The man suddenly began raising his rifle and yelled to the others, who burst from their positions like quail from a covert, snatching up their guns. In that same instant Chiksika screeched a tremolo and fired at the white men. Tecumseh pulled the trigger of his rifle, and several other guns went off at the same time. He yelled at the top of his lungs and sprang out from cover and ran like a deer, but this time he was running down the slope toward the enemy instead of the other way. In the edges of his vision he could see the naked, painted bodies of Chiksika and Stands Firm and Thick Water and others speeding and darting down through the fresh young foliage. Some of the white men’s guns were going off. In ten quick strides the warriors were off the slope and onto the muddy, pebbly beach and in among the white men, some of whom were already on the ground. All that happened then was a whirl, and yet Tecumseh’s senses were perceiving everything around him, and his reflexes were controlling his every move. He felt almost unbearably alive and vital. He wasted no motion. A big, broad-faced man with blue eyes and bared yellow teeth was aiming a pistol at him, but Tecumseh darted under its muzzle flash, and with the knife he held in his left hand, he stabbed up under the man’s ribs. The turning of the man’s falling body wrenched the knife out of Tecumseh’s hand, and he saw now that another white man was in his way, his rifle barrel in both hands, starting to swing the gun like a club at Tecumseh. Tecumseh sprang like a cat at the man’s legs, hitting them with all his weight, and then as he rolled over on the muddy ground, the white man fell with a grunt, his feet in the air. Tecumseh was immediately up in a crouch, and with his own gun butt he crushed the back of that man’s skull.
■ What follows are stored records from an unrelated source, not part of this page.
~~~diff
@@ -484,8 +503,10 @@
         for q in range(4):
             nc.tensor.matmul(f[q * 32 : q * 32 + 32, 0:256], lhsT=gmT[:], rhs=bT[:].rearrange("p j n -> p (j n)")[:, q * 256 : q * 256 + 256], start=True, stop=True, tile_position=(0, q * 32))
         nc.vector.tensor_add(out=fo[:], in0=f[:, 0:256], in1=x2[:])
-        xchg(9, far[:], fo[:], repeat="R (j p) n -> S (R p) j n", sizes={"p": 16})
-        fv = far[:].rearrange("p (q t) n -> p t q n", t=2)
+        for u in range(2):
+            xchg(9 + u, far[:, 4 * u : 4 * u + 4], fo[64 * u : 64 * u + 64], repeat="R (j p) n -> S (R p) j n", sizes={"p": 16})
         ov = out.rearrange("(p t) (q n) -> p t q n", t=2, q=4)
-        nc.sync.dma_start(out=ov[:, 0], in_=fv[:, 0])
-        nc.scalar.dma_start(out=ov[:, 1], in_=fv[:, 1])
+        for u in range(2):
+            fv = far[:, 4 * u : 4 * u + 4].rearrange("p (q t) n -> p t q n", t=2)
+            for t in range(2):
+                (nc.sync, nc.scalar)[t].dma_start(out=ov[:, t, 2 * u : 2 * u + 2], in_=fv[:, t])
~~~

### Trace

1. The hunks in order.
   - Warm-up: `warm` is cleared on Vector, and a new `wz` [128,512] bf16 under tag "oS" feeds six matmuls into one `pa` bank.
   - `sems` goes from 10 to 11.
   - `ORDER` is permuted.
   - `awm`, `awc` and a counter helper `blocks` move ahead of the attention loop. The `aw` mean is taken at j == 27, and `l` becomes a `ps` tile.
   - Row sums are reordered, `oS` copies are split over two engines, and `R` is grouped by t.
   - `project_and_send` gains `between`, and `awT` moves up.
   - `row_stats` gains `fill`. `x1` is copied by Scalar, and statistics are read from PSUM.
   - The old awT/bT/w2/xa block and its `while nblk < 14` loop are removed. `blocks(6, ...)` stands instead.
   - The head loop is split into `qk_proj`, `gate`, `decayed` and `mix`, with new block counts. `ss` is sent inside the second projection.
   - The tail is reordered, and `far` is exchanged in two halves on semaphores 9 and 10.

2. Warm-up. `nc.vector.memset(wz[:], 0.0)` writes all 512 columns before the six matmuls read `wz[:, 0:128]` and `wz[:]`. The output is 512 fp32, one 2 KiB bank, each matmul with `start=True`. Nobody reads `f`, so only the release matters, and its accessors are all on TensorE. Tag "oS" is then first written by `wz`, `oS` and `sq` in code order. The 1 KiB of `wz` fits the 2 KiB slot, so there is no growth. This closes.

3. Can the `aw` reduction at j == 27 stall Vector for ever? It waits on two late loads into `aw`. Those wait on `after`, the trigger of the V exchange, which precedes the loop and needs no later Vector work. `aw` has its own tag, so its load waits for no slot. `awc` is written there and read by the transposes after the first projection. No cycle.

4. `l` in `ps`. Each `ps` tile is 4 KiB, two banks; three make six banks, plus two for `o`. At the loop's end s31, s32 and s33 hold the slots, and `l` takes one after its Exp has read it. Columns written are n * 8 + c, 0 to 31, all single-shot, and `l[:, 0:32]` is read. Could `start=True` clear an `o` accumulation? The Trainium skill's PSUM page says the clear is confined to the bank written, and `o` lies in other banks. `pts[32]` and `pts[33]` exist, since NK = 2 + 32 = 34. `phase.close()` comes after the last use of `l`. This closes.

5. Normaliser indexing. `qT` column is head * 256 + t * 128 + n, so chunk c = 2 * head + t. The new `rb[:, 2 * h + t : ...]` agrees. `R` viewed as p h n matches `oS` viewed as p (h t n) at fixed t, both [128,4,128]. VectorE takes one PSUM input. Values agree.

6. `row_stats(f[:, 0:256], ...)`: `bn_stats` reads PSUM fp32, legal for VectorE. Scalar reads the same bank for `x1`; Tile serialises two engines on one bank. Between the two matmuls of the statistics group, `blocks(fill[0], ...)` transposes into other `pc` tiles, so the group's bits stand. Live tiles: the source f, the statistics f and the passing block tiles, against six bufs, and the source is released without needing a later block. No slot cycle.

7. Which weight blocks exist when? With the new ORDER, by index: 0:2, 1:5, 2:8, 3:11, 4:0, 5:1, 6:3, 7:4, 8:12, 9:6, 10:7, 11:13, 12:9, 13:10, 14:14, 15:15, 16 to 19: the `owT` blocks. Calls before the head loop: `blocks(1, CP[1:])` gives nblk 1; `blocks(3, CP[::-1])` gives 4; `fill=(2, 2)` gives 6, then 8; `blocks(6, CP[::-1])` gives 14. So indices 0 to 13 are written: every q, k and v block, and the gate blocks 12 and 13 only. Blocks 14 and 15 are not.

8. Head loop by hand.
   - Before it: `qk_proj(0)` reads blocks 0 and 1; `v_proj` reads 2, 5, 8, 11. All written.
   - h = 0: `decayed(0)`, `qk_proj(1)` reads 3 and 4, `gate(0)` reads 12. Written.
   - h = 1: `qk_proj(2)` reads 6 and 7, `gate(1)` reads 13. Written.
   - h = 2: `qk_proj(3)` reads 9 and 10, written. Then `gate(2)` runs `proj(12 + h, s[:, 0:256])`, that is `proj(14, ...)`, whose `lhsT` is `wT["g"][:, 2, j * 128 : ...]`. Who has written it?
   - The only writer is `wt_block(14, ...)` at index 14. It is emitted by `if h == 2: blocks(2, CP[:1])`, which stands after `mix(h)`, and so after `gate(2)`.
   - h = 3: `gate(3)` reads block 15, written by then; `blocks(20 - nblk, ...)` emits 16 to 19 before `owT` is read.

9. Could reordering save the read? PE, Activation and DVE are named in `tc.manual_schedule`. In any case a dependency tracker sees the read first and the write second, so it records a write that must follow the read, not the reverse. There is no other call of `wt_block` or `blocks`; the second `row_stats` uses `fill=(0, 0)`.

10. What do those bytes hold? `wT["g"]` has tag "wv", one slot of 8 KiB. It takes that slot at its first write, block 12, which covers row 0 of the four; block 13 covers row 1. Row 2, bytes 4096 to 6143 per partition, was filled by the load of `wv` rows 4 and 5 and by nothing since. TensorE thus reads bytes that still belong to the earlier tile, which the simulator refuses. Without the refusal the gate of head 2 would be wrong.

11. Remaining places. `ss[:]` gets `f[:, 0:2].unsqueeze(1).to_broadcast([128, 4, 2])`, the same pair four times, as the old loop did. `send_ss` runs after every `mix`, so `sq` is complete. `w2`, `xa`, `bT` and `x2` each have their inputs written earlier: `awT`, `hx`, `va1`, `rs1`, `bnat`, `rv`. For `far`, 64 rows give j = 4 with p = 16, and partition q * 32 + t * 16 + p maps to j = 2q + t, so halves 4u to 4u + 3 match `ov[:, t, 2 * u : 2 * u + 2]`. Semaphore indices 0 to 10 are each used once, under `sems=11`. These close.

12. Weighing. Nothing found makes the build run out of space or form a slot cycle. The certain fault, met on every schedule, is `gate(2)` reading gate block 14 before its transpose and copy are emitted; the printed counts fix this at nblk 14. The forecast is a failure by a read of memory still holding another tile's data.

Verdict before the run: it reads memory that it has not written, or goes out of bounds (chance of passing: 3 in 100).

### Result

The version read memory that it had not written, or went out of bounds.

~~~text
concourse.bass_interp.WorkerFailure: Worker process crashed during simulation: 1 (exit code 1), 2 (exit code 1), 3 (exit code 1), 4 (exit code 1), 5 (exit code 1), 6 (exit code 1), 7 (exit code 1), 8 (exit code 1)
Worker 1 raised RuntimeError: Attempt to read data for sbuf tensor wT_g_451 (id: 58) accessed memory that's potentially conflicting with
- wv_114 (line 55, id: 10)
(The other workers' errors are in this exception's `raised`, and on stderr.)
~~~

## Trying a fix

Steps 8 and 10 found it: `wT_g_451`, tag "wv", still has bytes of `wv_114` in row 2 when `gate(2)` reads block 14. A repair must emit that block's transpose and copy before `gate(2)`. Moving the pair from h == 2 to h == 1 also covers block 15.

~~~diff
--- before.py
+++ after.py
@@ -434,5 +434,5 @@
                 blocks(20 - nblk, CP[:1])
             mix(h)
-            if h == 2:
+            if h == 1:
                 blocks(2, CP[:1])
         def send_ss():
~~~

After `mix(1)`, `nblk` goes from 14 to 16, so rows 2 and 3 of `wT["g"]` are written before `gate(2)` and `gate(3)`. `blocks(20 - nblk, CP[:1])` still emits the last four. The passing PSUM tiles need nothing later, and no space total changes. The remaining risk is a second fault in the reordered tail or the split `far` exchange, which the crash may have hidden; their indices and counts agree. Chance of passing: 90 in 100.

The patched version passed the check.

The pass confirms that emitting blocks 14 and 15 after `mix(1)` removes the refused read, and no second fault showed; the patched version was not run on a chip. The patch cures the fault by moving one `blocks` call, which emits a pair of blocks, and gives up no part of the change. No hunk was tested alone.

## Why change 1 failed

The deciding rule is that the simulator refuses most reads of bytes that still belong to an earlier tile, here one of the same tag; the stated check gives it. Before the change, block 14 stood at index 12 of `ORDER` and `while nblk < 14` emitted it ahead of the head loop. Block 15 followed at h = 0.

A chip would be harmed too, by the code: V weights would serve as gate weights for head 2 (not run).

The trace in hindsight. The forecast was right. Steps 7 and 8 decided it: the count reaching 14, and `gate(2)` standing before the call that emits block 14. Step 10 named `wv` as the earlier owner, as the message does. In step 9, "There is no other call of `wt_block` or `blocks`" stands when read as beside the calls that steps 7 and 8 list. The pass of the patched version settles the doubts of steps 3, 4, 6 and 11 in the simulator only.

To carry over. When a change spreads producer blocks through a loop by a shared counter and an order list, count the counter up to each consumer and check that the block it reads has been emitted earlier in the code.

All around were yells and thuds and groans and pistol shots, and bodies lurching and turning and grappling. Chiksika was crouched in front of a thick-bodied man; both had their tomahawks ready and were about to strike each
other. Tecumseh swung his rifle in a wide sweep that broke the handle of the white man’s tomahawk, and then Chiksika lashed out and sank the long, narrow blade of his hatchet through the man’s nose and into his brain. Chiksika uttered a triumphant syllable of a laugh for Tecumseh, but the boy had already spotted his next opportunity. Stands Firm had been thrown onto his back, and a white man was on top of him, with all his weight on both hands pressing his rifle barrel across Stands Firm’s throat. Stands Firm was flailing and trying to get breath. The tomahawk blow had smashed the flintlock of Tecumseh’s rifle, and he cast it aside. Now, with the long war club in his right hand, he leaped close to the struggling pair and aimed a curving side-armed blow at the white man’s temple. The velocity of the swinging club head was so great that the man’s skull exploded and the scalp burst open and a mass of bloody pink-gray brain matter was protruding when the man slumped to his side on the ground.

In an instant Stands Firm was up and fighting again, wielding the very rifle with which the man had been strangling him. He was exulting but could not yell because of his crushed windpipe.

Momentarily having no foe within reach, Tecumseh stood in a ready crouch, turning on the balls of his feet, getting his first glance at the whole battle. Twenty feet away, Thick Water, sweaty with desperate exertion, having lost or used up all his weapons, was bellowing like a madman and trying to wring the life out of a lanky man whom he held under his right arm in a powerful headlock. Thick Water needed no help.